Records excerpted from a collection
☆ ☆ ☆ ☆ ☆ ☆ ☆

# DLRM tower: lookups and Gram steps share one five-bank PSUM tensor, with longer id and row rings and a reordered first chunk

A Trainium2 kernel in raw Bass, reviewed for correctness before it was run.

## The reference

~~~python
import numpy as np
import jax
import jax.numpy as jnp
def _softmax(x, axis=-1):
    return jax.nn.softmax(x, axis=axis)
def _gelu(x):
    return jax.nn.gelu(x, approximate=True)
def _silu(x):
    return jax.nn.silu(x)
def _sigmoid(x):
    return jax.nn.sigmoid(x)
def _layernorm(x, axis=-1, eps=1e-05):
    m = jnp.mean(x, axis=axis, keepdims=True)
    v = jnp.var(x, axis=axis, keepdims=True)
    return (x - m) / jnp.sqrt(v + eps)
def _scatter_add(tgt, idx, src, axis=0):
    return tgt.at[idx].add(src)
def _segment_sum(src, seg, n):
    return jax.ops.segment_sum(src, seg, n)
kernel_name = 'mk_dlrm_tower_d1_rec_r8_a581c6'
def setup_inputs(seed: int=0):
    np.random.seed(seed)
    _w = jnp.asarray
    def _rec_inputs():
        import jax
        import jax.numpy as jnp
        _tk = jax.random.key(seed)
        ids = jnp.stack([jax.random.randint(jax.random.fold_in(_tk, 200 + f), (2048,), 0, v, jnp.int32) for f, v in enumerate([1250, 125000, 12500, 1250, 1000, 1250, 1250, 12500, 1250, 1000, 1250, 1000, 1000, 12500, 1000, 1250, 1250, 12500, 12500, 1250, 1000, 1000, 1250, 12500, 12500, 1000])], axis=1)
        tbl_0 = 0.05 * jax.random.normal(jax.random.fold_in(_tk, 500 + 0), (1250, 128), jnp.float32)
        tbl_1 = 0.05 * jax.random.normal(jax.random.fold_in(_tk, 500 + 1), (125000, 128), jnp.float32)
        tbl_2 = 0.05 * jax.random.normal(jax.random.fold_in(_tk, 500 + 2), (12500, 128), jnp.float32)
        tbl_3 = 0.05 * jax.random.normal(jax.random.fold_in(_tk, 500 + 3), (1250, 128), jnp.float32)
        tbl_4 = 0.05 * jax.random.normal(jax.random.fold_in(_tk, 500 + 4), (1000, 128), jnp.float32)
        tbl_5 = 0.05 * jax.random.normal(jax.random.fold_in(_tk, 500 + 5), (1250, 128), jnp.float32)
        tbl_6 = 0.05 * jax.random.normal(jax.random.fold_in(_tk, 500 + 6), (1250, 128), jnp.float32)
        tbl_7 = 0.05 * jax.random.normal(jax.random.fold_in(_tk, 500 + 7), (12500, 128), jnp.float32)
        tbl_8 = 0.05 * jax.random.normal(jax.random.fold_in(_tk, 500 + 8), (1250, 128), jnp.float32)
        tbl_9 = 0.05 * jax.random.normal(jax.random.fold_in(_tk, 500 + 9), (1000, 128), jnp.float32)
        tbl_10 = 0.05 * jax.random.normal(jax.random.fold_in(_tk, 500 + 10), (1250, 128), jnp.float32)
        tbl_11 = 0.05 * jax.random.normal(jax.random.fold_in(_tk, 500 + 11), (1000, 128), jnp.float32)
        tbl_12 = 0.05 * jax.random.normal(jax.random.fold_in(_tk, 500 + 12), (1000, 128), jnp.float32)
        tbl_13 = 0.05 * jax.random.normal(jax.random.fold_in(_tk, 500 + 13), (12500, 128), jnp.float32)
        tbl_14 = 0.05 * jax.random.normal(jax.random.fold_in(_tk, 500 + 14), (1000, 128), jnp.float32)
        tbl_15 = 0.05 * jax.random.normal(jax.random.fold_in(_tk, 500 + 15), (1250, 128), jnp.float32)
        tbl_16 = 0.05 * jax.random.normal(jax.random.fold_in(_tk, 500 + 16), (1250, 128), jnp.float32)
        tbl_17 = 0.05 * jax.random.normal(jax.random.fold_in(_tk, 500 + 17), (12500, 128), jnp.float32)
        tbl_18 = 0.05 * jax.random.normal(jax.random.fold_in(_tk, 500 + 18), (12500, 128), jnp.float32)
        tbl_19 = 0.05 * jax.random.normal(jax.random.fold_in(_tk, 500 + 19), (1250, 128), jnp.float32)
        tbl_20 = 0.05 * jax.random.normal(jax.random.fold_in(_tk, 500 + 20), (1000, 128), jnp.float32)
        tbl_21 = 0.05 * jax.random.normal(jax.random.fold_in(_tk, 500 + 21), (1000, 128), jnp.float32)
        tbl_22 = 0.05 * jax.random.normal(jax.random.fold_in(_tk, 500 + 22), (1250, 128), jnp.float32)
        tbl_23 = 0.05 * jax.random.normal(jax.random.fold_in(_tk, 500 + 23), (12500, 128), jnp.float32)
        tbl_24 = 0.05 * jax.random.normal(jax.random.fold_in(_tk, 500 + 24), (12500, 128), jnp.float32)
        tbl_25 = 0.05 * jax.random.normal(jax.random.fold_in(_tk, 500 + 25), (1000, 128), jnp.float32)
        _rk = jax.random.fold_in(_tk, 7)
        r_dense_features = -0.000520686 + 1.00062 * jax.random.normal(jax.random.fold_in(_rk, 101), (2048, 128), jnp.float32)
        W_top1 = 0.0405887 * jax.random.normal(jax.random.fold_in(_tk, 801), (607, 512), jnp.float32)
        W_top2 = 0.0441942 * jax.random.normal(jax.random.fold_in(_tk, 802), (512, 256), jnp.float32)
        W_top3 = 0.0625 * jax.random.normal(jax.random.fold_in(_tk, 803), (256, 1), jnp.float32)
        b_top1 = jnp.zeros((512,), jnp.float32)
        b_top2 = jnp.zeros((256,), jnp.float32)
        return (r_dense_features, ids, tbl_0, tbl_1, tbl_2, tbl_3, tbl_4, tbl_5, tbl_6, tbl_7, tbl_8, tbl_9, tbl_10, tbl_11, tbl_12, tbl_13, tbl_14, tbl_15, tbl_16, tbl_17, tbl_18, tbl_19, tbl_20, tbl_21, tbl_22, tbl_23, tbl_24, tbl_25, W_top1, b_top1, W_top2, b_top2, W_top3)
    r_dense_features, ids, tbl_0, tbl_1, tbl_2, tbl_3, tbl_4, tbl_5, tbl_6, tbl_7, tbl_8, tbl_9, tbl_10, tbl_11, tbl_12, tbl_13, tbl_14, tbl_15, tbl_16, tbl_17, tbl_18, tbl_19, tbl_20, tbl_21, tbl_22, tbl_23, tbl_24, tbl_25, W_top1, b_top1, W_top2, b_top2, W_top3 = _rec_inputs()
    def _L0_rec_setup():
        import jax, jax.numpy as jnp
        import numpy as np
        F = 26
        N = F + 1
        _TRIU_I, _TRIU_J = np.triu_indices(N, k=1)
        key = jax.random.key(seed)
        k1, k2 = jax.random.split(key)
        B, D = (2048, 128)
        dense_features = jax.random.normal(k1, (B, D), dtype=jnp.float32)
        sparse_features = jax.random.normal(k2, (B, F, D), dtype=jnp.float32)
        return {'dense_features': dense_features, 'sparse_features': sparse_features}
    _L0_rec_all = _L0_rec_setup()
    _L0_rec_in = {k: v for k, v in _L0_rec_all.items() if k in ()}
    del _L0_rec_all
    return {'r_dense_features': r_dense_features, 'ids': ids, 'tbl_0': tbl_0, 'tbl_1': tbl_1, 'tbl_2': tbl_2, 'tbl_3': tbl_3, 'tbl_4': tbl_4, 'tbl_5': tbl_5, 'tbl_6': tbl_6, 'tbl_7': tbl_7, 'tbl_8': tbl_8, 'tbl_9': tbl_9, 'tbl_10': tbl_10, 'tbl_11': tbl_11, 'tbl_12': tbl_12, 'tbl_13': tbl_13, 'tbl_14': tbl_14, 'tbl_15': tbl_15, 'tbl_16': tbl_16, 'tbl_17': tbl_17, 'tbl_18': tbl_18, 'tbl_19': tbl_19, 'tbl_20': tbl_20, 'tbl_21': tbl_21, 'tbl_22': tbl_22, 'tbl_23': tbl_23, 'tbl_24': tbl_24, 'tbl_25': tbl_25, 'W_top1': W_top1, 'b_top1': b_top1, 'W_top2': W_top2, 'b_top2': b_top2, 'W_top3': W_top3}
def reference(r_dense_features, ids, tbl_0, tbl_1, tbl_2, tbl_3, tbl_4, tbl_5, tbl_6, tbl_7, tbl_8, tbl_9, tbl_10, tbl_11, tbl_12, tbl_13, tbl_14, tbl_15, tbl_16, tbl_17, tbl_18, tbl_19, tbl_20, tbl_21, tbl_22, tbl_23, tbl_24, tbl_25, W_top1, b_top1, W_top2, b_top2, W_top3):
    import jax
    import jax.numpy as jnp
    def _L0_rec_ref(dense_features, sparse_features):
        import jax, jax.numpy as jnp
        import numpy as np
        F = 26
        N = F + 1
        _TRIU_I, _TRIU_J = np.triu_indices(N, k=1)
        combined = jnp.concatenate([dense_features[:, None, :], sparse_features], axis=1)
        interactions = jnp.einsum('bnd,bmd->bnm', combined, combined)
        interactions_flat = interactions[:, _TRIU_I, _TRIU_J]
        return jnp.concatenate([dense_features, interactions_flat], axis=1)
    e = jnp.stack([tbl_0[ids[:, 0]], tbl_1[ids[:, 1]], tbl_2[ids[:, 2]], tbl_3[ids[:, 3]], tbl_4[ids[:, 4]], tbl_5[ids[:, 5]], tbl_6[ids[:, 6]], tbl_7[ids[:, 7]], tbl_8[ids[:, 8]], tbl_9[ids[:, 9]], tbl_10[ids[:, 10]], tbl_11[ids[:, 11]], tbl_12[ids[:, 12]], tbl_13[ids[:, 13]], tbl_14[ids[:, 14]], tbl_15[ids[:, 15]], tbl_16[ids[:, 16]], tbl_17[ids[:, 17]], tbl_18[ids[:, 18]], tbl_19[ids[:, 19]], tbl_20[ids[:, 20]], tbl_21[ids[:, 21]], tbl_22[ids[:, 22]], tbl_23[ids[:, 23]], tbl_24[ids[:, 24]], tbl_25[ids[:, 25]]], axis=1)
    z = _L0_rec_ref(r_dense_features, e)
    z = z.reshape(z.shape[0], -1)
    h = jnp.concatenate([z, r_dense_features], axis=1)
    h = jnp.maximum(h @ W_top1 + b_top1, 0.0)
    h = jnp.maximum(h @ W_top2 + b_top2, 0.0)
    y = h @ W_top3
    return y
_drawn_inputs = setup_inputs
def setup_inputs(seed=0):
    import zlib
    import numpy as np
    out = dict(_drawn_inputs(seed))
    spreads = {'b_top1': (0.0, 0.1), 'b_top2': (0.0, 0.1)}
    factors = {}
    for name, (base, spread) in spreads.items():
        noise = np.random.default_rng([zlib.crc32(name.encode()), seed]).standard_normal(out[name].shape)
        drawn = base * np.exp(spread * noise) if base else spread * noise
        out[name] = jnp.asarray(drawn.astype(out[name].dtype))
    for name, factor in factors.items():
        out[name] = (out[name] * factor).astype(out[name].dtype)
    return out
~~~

☆ ☆ ☆ ☆ ☆ ☆ ☆

• _YOUR TASK_
Search the entries for the word "items". Copy each line where it appears.

• _TASK ANSWER_
    _L0_rec_in = {k: v for k, v in _L0_rec_all.items() if k in ()}
    for name, (base, spread) in spreads.items():
    for name, factor in factors.items():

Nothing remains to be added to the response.